In the paper I am going to discuess today, the setup is slightly different: we have monolingual data in two languages, but in addition to that, we have captioned images in the languages, but no parallel data. The goal is to learn to translate between the languages. The title of the paper that attempts to solve this task is Unsupervised Multimodal Neural Machine Translation with Pseudo Visual Pivoting, it has authors from CMU and Monash University and will appear at this year’s virtual ACL.

The main idea of the paper following: in the described data setup, we can train image captioning in both languages. Using the image captioning system, they can generate synthetic source sentences and use them to train a multimodal translation system using both image and source sentence as its input.

Pseudo-Pivoting

And these translation systems can be used to generate another synthetic data for standard back-translation (in the paper, they call it quite cryptically Pivoted Captioning for Back-Translation).

Backtranslation

And besides, they add a third artificial task to keep everything together. They want captions of the same image to be translations of each other, i.e., get a high probability in the translation model (this is called Pivoted Captioning for Paired-Translation).

Paired Translation

Everything sounds like a very straightforward application of ideas that are around for quite a while, but it has a secrete ingredient that makes it work efficiently. It is the way they represent the image that they call “Visual-Semantic Embedding”. They run an object detector for the images and represent each object by the penultimate layer of the object detection network. Then, they learn a projection of the object representations such that hidden states of the text encoder can be expressed as a linear combination of the projected object representations.

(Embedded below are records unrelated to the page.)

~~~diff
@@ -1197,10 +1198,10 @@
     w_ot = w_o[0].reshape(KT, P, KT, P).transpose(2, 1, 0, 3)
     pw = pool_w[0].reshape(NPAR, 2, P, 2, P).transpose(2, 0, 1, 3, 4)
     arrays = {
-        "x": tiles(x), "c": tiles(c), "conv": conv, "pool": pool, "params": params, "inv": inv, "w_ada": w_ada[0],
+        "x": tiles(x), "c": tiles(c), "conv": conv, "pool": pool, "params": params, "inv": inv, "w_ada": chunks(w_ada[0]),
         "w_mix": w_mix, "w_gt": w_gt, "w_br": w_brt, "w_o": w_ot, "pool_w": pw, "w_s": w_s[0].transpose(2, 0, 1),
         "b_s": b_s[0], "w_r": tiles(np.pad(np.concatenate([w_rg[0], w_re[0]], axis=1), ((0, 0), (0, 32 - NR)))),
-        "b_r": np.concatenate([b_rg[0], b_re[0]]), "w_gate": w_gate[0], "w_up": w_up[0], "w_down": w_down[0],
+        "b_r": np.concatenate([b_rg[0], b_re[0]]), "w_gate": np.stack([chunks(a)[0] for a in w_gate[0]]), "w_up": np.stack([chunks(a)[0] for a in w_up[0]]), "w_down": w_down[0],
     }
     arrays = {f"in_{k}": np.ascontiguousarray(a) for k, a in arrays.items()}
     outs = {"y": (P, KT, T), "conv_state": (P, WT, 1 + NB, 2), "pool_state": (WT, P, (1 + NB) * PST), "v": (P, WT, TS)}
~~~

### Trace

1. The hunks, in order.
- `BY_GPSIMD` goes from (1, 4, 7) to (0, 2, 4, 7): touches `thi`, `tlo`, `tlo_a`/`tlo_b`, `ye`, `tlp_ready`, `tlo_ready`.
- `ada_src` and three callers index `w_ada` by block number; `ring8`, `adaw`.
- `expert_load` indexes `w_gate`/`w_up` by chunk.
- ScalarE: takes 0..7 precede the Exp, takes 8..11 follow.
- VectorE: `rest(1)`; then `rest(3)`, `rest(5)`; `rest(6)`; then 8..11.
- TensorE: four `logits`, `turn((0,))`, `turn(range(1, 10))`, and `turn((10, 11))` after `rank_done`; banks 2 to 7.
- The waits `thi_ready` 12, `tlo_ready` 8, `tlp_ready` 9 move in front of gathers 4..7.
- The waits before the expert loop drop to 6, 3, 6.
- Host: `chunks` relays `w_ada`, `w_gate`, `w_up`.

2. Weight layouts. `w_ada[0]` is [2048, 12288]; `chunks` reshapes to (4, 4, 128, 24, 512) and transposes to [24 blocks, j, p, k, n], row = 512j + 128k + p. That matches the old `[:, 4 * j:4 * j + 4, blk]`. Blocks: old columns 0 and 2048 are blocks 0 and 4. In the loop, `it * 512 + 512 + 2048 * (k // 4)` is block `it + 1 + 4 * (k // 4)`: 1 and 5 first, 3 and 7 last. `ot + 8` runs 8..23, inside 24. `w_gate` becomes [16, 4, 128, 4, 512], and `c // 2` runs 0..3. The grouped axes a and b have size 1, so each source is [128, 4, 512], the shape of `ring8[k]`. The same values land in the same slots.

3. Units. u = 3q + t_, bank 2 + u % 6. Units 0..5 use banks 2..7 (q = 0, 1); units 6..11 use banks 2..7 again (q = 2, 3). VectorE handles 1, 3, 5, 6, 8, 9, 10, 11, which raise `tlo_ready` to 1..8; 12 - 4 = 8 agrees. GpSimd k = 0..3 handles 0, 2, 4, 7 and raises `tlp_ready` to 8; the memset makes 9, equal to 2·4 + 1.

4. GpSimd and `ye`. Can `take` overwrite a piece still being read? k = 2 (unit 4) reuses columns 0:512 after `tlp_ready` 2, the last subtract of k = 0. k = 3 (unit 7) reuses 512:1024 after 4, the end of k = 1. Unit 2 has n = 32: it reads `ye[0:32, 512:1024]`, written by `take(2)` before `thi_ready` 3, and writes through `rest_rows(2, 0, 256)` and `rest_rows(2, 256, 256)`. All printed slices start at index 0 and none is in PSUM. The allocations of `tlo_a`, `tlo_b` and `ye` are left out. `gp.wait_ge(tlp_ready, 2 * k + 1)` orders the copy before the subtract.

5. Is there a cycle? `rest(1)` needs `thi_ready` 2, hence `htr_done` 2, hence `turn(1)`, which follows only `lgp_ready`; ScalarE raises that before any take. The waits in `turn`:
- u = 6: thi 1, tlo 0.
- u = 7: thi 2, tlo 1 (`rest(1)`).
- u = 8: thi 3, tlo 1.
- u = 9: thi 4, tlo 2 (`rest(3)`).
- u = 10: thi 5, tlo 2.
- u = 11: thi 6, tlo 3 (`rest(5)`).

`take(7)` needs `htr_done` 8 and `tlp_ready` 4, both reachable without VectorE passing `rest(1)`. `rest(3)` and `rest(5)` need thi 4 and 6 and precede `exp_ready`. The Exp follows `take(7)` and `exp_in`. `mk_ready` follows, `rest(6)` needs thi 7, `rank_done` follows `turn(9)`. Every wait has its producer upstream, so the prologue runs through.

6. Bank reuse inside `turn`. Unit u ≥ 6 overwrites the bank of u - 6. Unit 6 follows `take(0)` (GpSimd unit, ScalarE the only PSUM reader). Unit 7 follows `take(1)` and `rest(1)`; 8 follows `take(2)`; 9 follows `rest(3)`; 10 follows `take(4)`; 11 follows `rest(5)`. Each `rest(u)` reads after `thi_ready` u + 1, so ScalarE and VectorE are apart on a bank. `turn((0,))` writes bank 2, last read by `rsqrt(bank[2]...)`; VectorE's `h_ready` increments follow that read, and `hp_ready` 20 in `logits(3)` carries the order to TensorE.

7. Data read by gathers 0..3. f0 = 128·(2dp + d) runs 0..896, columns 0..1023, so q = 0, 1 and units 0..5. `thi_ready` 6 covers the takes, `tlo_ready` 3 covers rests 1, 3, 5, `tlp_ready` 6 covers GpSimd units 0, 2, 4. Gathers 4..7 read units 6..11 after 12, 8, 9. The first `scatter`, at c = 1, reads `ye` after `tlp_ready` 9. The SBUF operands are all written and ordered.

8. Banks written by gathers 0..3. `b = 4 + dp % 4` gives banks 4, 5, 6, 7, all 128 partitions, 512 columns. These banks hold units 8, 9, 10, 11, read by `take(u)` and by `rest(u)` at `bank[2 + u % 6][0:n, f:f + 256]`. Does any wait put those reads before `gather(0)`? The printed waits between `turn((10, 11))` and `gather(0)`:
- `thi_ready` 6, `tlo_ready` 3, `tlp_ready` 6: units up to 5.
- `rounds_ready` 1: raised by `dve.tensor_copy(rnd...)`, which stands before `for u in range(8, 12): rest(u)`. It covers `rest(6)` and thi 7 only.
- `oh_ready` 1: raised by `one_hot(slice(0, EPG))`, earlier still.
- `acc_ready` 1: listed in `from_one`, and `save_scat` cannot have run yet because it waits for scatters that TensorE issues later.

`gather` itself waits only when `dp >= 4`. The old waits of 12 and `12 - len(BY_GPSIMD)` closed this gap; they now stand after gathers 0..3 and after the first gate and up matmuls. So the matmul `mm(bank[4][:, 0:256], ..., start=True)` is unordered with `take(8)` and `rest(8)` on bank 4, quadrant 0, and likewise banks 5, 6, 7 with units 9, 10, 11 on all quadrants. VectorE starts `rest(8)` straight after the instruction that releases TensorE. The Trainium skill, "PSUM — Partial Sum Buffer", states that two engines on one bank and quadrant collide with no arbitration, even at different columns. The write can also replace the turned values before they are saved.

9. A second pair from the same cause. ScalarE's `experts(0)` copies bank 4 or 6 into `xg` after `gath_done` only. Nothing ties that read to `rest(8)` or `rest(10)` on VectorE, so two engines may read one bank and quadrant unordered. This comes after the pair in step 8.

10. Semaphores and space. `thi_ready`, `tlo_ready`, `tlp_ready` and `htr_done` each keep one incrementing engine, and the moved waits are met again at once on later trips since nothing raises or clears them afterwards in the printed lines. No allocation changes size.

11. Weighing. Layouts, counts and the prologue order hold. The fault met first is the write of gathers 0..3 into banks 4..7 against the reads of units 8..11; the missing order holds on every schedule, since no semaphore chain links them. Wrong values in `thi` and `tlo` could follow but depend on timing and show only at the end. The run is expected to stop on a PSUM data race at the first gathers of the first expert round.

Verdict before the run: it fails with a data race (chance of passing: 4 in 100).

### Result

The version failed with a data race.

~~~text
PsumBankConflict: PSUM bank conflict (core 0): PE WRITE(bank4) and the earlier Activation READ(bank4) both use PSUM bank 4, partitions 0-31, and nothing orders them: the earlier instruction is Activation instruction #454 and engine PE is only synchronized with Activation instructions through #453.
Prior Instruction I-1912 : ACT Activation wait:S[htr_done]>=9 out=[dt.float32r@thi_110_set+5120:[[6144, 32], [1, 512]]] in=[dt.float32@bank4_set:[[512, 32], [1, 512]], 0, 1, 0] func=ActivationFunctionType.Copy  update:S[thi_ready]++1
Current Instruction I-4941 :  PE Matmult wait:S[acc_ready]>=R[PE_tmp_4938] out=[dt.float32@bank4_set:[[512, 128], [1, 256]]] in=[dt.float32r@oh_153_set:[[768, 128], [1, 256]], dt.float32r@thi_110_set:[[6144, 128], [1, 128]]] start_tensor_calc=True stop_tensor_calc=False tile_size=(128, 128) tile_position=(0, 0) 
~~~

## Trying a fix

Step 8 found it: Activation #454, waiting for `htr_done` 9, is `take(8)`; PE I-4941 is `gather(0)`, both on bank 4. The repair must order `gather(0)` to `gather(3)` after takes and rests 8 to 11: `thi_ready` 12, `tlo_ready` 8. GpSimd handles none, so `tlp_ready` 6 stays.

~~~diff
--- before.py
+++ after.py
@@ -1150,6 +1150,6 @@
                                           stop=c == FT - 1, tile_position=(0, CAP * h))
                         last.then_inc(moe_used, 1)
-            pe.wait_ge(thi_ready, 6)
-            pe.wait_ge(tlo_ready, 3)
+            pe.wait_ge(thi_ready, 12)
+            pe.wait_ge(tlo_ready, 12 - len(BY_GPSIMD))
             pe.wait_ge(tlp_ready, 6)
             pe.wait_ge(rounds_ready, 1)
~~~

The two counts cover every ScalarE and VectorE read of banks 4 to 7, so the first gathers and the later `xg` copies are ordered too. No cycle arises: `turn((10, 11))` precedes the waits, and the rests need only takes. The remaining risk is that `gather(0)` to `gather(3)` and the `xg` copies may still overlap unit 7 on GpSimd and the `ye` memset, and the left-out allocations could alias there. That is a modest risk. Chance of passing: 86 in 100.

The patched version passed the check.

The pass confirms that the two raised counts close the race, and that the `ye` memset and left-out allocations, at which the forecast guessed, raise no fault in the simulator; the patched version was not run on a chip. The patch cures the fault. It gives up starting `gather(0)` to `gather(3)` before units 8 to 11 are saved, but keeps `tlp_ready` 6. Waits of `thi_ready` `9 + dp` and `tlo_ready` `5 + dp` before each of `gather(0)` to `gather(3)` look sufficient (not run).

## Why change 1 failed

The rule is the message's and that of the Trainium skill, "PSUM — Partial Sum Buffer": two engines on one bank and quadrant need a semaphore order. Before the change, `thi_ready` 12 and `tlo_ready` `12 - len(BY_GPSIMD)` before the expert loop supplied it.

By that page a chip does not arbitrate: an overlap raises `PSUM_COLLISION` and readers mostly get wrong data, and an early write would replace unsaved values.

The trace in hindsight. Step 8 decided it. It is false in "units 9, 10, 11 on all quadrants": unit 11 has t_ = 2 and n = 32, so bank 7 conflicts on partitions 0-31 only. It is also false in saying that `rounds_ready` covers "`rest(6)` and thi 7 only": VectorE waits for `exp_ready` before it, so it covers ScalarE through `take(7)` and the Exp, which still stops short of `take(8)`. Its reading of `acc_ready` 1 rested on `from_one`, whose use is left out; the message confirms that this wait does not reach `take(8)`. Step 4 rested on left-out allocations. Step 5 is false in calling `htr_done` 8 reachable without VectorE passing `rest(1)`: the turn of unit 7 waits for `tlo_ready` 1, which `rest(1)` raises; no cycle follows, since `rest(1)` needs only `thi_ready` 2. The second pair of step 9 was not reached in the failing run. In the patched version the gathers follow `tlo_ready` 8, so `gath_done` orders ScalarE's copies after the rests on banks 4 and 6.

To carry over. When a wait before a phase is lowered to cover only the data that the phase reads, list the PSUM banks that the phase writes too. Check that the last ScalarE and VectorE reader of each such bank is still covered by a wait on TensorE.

Compared to the standard unsupervised translation that relies on iterative back-translation, this way of training improves the translation quality quite a lot. On the other hand, the standard unsupervised methods are designed to work with much larger datasets and these data come from a quite narrow domain. When they integrate this training machinery into a supervised learning setup in addition to standard training examples, they reach the state-of-the-art results.

We can of course object, that these results only hold for the Multi30k dataset that consists mostly of simple sentences that use only concepts that do have a visual counterpart which is indeed a limited use language. Sentences like: “I am hungry.”, “I cannot have your pain.” or “All human beings are born free and equal in dignity and rights.” have no direct visual representation (in the sense that there is no photograph that could be captioned like this).

However, I believe that being able to ground even the simple concepts in vision has the potential to help to get truly multilingual language representations. The famous book Metaphors we live by promotes the idea that all concepts are partially understood in terms of other concepts and ultimately grounded in basic physical experience. Complex and abstract words are understood in terms of a more familiar concept that we have more direct experience with. For instance, a rational argument is partially understood as a war: you can attack your opponent, partially as a journey: it can lead nowhere, and partially as other concepts. If we succeed in grounding the basic concepts in the visual modality in a language-agnostic way, this might be the representation that we might use to build multilingual models covering even more abstract corners of human languages.